Mohon tunggu...
Ninoy N Karundeng
Ninoy N Karundeng Mohon Tunggu... Operator - Seorang penulis yang menulis untuk kehidupan manusia yang lebih baik.

Wakil Presiden Penyair Indonesia. Filsuf penemu konsep "I am the mother of words - Saya Induk Kata-kata". Membantu memahami kehidupan dengan sederhana untuk kebahagian manusia ...

Selanjutnya

Tutup

Politik

Aceng HM Fikri dan Taliban, Fani Oktora dan Malala: Motif Tersembunyi Melawan Etika Keumuman

9 Desember 2012   12:06 Diperbarui: 24 Juni 2015   19:57 596
+
Laporkan Konten
Laporkan Akun
Kompasiana adalah platform blog. Konten ini menjadi tanggung jawab bloger dan tidak mewakili pandangan redaksi Kompas.
Lihat foto
Politik. Sumber ilustrasi: FREEPIK/Freepik

Bupati Garut Aceng HM Fikri telah sukses menjadi berita di dunia. Jaringan televise dunia CNN dan Aljazeera, harian the New York Times, the Guardian dan aneka harian di Malaysia juga menyoroti pernikahan rekor 4 hari Aceng melawan Fani Oktora.

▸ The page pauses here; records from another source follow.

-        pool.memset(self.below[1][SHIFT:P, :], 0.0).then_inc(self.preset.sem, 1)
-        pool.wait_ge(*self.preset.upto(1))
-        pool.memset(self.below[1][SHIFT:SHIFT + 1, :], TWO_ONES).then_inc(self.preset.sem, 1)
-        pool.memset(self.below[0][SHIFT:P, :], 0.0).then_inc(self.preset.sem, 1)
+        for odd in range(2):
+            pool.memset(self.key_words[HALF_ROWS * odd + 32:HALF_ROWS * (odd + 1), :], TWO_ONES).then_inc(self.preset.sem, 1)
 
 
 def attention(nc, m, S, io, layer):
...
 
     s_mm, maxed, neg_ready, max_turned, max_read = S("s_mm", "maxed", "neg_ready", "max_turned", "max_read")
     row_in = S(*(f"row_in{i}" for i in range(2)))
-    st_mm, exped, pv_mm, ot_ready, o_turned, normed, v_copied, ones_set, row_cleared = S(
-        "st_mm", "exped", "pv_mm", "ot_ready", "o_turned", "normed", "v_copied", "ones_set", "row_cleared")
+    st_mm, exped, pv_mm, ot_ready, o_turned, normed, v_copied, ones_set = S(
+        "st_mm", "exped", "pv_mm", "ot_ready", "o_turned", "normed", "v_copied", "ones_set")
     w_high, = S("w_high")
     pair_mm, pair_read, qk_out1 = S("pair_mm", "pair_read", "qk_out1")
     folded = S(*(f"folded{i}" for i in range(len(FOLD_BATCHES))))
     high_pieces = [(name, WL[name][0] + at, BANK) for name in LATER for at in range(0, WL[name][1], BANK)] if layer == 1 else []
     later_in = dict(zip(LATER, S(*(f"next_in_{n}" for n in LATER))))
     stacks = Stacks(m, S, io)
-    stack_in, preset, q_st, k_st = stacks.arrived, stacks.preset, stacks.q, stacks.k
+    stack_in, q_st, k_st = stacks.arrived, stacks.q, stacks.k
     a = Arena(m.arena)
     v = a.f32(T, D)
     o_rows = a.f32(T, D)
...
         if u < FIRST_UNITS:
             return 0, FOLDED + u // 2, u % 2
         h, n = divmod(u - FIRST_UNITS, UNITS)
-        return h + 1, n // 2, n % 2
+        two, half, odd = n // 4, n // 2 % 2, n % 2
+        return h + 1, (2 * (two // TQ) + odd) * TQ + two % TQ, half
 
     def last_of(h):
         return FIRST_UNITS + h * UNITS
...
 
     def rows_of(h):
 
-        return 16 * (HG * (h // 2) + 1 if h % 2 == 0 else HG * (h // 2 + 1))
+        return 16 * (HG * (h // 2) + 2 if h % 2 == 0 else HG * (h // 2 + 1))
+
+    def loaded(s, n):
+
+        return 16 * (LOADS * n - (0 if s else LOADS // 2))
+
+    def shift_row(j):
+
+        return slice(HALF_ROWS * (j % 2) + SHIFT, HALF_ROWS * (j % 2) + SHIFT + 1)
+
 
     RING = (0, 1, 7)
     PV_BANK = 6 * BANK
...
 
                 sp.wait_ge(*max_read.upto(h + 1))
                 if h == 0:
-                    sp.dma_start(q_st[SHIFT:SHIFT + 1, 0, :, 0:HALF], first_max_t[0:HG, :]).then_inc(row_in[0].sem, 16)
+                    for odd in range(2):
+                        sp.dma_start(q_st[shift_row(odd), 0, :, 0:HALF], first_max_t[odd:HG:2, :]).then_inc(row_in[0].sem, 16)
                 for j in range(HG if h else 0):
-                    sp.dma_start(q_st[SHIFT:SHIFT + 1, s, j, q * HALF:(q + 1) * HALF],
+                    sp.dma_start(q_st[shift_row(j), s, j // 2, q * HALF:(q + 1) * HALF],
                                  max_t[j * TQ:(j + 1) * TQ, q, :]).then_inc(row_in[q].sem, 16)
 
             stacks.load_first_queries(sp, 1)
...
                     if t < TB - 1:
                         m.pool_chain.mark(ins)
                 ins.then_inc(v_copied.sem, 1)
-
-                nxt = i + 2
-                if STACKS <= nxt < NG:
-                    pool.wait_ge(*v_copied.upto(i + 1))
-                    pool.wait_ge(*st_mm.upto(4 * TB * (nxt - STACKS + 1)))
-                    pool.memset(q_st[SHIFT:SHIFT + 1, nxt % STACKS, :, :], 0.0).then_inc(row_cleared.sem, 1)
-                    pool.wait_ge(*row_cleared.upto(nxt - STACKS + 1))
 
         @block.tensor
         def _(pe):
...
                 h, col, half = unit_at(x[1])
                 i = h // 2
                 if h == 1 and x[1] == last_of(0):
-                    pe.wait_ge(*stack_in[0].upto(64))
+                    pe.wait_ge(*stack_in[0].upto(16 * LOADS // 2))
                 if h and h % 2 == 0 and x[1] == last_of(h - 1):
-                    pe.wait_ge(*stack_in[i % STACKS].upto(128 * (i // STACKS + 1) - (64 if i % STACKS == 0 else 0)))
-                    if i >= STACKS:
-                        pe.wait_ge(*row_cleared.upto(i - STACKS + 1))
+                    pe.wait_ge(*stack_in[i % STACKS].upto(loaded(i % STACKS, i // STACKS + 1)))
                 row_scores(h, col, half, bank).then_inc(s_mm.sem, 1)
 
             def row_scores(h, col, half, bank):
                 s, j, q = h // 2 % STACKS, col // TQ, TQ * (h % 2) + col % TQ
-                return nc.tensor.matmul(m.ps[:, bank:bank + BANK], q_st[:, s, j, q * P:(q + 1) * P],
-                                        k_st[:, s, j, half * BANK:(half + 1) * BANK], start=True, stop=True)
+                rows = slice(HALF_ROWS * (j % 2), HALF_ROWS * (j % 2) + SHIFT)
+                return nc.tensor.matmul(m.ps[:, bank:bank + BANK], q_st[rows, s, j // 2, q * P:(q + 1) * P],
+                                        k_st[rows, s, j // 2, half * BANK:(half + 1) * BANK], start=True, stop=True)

Berita tambahan adalah Shinta dinikasi Aceng untuk dua bulan.

Aksi Bupati Aceng menikahi perempuan muda ini tidak sah menurut ajaran agama, dan sah tidak menurut etika keumuman. Bayangkan, tujuan perkawinan yang umum adalah membentuk keluarga yang mawadah, sakinah wa rahmah! Yang dilakukan Aceng tak lebih dan tak kurang hanyalah keisengan seorang lelaki yang menganggap diri kaya. Perempuan dianggap oleh Aceng sebagai produk yang bisa dibeli. Hukum perkawinan masih saja menempatkan perempuan sebagai ‘pelayan bagi lelaki yang menikahi'. Maka demi keinginan jiwanya yang bergelora, mencarilah lewat para ajudan dan pembantu-pembantunya, Aceng bergerilya mencari perempuan untuk dinikahi.

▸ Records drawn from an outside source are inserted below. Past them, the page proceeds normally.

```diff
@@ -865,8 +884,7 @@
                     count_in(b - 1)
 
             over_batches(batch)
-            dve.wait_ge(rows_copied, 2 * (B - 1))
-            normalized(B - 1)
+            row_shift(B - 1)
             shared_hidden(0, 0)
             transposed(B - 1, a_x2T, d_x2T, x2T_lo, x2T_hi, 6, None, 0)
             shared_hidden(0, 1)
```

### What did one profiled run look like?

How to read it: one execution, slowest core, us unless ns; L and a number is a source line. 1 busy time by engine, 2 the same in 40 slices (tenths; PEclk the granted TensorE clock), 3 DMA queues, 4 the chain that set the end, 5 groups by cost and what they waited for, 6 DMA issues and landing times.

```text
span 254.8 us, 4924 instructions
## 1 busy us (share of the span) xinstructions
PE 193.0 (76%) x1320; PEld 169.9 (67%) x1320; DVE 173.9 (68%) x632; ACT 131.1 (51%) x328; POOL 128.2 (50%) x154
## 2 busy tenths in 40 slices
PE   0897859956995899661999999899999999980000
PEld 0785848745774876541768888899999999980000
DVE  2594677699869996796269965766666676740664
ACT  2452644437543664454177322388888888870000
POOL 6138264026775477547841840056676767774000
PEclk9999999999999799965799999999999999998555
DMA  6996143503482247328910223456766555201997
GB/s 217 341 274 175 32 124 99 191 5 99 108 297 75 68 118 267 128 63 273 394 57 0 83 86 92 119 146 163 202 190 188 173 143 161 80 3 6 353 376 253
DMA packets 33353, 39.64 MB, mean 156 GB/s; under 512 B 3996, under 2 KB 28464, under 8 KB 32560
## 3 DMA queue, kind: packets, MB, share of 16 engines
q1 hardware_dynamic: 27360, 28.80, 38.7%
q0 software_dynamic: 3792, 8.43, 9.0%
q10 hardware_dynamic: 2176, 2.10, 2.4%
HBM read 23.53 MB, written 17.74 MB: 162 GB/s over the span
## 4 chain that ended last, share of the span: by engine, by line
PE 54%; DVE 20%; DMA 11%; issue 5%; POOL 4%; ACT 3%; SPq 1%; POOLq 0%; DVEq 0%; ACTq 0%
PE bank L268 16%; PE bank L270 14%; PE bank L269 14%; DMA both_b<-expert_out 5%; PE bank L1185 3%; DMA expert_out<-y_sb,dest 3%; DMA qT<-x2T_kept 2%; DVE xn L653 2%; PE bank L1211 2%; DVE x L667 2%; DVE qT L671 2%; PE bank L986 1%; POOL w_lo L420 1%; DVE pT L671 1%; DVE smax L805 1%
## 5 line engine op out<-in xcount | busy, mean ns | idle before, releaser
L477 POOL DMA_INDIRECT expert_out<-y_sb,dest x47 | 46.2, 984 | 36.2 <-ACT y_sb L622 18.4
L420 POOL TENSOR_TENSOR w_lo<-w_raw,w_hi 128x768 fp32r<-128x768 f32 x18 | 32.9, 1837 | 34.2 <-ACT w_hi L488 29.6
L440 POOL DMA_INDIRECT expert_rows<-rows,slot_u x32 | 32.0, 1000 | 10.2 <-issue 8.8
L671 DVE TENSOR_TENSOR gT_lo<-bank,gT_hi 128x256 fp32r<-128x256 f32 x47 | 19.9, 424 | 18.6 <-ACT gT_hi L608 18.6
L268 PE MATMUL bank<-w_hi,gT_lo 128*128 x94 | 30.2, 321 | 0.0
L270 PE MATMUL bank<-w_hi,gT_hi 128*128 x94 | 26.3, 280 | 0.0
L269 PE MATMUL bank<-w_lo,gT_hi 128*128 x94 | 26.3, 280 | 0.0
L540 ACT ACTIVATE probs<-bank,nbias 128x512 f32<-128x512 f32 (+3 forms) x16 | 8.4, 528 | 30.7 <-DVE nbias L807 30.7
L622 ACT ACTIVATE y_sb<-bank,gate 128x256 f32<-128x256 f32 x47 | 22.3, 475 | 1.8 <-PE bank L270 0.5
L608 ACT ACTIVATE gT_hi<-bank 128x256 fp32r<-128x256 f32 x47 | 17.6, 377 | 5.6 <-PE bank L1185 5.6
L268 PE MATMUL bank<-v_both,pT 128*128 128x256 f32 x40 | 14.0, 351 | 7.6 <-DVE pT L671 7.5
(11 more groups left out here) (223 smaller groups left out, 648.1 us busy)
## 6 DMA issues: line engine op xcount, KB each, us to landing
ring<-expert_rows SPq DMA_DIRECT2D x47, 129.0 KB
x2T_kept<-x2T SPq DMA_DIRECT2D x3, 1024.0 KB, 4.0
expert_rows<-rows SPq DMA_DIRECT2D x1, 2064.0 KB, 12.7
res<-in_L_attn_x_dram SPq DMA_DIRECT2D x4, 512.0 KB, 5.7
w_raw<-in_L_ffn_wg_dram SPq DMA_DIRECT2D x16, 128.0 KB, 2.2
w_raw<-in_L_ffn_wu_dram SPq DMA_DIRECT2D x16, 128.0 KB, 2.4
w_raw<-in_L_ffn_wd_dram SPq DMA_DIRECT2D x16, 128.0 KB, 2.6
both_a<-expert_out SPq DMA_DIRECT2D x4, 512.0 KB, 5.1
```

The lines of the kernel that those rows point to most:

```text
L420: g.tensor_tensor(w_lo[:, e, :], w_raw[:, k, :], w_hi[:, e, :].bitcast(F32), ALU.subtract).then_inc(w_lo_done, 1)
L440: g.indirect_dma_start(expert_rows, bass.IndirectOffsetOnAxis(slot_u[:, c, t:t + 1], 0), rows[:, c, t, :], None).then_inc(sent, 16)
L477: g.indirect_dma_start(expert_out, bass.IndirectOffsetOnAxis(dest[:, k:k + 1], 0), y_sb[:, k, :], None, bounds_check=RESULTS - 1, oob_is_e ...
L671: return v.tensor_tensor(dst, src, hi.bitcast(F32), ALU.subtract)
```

Pemahaman para wanita yang menghormati institusi perkawinan ditabrak dan dimanfaatkan oleh Bupati Garut. Aceng berpikir bahwa dengan alasan agama, maka segalanya akan beres. Alasan keabsahan sesuai agama digunakan untuk meredakan gejolak dari masyarakat Garut yang menganggap tindakan Aceng adalah tindakan pelecehan terhadap harkat dan martabat perempuan.

Tidak kurang Menteri Pemberdayaan Perempuan, Menteri Dalam Negeri, Presiden Republik Indonesia menyampaikan keprihatinan yang mendalam. Yang tidak menyampaian keprihatinan dan bahkan mendukung langkah Bupati Garut pun tak kalah sangat banyak. Publik terpecah menjadi dua; pendukung dan penentang tindakan menikah empat hari Aceng. Yang nyata adalah, Rakyat Garut menunutut Bupati Garut Aceng untuk mundur dari jabatannya.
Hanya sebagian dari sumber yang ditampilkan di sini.